3. Compute for the interest income recognized by Frank during each period from 2020 to 2022.
Exercise 3 – 6

Accounts receivable balance of Skinner Co. on December 31, 2019 was ₱1,200,000.
Pertinent information regarding the company’s credit sales and accounts receivable in 2020 and
2021 follows:

2020 2021
Accounts receivable, December 31 ₱ 1,300,000 ₱ 1,700,000
Credit sales 22,500,000 21,600,000

1. Compute for the accounts receivable turnover in 2020 and 2021.

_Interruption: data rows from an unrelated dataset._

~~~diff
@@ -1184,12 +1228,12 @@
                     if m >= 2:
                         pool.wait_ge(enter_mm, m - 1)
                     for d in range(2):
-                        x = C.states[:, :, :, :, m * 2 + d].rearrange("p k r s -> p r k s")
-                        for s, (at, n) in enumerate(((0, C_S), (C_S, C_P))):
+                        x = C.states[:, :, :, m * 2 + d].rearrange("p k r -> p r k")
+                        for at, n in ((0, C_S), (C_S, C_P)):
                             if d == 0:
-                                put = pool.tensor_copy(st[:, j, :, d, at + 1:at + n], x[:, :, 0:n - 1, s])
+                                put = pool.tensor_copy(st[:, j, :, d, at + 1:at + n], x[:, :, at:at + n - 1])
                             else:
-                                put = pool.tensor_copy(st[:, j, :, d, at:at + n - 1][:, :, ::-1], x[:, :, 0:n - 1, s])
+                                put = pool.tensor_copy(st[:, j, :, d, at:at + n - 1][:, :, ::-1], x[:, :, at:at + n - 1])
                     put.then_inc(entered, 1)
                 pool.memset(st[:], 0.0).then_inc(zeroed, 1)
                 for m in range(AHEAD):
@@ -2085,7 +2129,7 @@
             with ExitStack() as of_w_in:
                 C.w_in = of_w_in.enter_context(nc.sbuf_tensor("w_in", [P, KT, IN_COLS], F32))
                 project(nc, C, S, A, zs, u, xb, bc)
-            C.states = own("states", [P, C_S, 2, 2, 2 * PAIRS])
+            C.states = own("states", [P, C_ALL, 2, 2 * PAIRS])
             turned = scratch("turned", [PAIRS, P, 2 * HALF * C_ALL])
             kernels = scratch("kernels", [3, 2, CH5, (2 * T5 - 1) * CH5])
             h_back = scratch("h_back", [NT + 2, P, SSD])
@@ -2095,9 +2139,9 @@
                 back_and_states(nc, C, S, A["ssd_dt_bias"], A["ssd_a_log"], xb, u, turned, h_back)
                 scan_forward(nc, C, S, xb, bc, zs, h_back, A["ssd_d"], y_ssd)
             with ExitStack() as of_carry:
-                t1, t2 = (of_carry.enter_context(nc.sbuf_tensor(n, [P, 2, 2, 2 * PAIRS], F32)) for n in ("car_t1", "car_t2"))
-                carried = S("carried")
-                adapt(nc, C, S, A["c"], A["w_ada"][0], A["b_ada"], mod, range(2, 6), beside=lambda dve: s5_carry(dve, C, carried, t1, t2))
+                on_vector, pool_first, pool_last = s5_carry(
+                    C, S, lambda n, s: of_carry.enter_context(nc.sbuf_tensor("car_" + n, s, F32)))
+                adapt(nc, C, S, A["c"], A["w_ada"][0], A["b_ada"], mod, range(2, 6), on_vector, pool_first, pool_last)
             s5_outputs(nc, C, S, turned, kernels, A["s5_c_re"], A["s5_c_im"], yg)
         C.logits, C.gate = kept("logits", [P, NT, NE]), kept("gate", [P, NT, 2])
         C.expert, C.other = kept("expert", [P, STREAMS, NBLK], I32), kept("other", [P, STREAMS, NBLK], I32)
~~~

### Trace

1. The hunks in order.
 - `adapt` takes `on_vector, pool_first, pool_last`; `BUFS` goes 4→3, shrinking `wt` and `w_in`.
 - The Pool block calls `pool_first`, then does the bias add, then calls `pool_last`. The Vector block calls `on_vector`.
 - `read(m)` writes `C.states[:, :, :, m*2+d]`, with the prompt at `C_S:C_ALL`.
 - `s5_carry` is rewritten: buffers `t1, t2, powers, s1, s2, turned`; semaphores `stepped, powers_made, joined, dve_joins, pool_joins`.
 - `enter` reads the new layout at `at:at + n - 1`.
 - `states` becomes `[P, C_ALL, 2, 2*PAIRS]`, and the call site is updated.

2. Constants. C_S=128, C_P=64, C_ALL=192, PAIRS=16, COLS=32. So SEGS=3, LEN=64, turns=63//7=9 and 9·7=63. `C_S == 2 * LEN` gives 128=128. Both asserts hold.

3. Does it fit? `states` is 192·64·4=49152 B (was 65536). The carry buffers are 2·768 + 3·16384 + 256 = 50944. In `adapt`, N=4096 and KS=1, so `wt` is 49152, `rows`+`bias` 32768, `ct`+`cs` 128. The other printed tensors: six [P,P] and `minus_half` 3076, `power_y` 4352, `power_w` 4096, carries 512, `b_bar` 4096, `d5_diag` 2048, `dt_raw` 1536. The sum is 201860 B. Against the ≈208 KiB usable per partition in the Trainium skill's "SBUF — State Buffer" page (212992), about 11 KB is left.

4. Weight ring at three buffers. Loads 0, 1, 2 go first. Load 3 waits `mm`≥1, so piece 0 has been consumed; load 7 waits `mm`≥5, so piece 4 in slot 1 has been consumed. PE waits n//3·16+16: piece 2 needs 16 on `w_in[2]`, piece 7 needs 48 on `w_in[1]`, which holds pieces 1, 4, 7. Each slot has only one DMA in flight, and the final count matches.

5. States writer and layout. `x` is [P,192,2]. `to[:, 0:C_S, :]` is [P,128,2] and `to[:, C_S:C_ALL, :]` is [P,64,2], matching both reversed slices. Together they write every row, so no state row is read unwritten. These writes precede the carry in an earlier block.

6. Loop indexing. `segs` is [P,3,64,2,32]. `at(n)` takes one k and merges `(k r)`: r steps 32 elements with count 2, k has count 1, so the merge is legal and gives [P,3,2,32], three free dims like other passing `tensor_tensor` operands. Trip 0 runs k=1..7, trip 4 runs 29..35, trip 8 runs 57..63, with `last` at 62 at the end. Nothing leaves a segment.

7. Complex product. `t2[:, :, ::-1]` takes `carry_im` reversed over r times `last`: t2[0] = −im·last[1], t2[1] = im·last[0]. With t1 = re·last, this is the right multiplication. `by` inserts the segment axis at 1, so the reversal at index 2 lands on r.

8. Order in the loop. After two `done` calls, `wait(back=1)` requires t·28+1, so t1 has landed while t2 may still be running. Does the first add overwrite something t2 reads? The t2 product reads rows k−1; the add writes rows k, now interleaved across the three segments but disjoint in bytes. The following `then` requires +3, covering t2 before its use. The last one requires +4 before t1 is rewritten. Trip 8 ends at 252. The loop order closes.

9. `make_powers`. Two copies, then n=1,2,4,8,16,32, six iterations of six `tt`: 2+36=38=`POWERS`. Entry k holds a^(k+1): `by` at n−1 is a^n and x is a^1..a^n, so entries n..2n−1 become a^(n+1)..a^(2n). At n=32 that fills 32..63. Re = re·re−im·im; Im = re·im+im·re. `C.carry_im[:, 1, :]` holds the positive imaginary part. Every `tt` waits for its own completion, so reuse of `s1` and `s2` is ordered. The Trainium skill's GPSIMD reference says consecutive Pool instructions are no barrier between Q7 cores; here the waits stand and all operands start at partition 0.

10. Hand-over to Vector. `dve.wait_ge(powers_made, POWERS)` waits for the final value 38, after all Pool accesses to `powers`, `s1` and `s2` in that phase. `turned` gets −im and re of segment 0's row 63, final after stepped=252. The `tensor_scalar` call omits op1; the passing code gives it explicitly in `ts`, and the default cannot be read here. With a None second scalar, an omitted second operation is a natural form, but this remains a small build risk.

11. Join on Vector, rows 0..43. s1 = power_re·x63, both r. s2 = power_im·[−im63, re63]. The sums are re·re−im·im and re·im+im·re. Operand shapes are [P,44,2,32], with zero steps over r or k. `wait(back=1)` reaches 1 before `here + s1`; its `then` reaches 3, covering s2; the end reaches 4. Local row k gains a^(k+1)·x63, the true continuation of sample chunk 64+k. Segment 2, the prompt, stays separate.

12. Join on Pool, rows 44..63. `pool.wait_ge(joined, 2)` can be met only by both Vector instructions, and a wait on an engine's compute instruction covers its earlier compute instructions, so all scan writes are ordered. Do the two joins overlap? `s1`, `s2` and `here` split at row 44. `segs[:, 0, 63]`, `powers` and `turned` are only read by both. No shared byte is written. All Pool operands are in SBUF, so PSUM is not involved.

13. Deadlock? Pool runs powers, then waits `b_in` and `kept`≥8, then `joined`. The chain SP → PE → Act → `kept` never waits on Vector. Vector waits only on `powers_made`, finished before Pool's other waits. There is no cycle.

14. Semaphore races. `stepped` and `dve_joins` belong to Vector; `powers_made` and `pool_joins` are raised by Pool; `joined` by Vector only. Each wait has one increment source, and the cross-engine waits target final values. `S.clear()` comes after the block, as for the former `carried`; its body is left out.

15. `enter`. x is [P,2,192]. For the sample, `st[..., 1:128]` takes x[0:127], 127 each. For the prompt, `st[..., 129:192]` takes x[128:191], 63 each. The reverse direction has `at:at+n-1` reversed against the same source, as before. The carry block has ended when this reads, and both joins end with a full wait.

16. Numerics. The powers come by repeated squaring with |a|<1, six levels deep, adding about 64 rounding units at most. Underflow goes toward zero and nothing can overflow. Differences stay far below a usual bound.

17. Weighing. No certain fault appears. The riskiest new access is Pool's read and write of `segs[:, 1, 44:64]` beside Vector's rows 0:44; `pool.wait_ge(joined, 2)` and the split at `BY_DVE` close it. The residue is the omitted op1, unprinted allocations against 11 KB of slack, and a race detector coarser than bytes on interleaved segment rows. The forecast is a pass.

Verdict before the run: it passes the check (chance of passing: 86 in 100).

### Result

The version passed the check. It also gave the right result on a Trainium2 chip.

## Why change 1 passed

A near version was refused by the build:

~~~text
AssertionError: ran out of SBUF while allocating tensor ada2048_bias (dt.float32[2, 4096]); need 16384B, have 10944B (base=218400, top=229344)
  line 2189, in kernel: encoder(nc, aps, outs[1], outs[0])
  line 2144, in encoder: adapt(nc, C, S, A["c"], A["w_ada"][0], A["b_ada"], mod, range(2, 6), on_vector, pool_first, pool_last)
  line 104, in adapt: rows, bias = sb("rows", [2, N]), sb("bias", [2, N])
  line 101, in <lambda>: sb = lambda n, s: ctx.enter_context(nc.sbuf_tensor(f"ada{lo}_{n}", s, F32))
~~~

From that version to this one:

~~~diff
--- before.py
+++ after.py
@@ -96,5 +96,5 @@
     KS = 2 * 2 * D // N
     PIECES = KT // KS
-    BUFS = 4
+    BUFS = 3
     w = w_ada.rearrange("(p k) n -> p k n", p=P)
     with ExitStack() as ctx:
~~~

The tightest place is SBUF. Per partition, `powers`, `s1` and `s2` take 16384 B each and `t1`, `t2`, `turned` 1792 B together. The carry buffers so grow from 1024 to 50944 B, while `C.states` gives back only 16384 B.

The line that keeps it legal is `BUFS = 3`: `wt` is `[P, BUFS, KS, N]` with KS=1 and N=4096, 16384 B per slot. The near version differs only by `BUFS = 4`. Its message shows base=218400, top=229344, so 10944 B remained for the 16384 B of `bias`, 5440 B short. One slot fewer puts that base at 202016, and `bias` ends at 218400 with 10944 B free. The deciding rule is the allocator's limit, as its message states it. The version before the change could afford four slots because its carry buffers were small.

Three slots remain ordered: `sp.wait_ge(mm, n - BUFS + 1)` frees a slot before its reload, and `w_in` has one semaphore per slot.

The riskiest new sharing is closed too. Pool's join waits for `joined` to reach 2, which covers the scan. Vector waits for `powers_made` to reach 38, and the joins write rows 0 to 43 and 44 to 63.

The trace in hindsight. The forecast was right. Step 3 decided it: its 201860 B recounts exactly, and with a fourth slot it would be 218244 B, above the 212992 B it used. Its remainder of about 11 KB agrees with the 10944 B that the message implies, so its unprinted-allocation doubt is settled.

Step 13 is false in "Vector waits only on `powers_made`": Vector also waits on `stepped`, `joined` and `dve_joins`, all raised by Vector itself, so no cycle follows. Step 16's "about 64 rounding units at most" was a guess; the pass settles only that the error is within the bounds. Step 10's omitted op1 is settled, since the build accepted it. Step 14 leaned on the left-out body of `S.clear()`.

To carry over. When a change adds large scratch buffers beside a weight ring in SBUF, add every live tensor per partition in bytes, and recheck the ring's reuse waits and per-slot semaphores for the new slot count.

2. Compute for the average collection period in 2020 and 2021.
Exercise 3 – 4

On January 1, 2020, James Co. received a 10%, five year note from a customer. Interest is
paid every December 31. The note has a face value of ₱12,000,000. The effective rate on the date
of the receipt of the note was 12%

1. Determine the initial amount of the note.


2. Prepare an amortization table to show the balance of the note at the end of each reporting
period from 2020 to 2024.
3. Compute for the interest income recognized by James during each period from 2020 to 2024.